Tag: uniforme de guerra

2
Sep

Razón y piel, difícil mezcla

Al salir de palacio, los Reyes y demás invitados al banquete arrojaron sobre los recién casados una lluvia de pétalos de rosa. Algunos de los cuales recorrieron esas calles, recovecos y escaleras por donde esos dos jovencitos iban al colegio dándoles igual todas las conmemoraciones, definiendo su atrevimiento.

Estaría por ver si cuando cumplieran setenta y tres años, hubieran formalizado o no su unión legendaria, aguardarían curiosidades y anécdotas, como ese su drama del día: que a la cría no le subía la cremallera de su chaqueta, ayudándole el jovencito, todo un galán; o que le colocase la chaqueta.

Ese era su vestido. Su cielo gris y húmedo. El gran secreto del día. El velo de seda que les dejaría la cara libre. Su diadema de perlas y diamantes.

La nena, en la mano no llevaba un ramo de orquídeas blancas, ni zapatos de satín blanco de suela gruesa y altos tacones, sujetos al empeine con una tira de plata adornada con perlas. Eran ellos.

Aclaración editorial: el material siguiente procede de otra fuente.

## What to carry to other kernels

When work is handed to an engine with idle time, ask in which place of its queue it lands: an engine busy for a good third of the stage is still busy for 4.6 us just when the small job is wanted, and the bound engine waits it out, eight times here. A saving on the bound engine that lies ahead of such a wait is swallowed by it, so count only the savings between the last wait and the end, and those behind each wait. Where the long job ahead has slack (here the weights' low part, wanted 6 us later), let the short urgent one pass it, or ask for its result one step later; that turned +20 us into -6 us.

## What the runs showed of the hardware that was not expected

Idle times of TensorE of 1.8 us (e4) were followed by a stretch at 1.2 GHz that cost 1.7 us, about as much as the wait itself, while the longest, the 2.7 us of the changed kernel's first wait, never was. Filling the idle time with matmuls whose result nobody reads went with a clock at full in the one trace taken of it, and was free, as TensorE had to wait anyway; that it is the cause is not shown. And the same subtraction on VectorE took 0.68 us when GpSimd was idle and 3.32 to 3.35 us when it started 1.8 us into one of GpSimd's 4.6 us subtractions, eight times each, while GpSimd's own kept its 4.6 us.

Vestían su uniforme de guerra de la Marina británica. Es lo que les había contado su abuelo la tarde de antes, a raíz de una espada por la que le preguntaron. Posiblemente, el que sería su padrino, de finalmente llegar a casarse, con o sin condecoraciones. Alguien de tez blanca y ojos claros, pelo oscuro y ancha sonrisa feliz.

La misma crónica que ellos contarían al resto de sus amigos, o que guardarían para sí, entrañablemente, dispuestos a guardar sitio durante toda la noche, llevándose mantas y cestos de comida, para presenciar otra historia más, por cuando le autorizaran sus madres, mujeres a las que habrían de tratar como “alteza real”, para que ese teniente de justicia, anciano, les siguiera llenando de todos esos actos tan íntimos y propios.

Gentes que necesitaban escuchar aquellas voces. Y así, todos, serían un poco testigos y un poco padrinos. Máxime, cuando el muchacho, dócilmente, compartió su otra ocurrencia, ayudando a su querida princesita con su lluvia de pétalos rosas haciéndolo todo muy fácil. A ella, con la que compartía sus valores y se hacía crecer, aunque no entendiese el juego de las horquillas.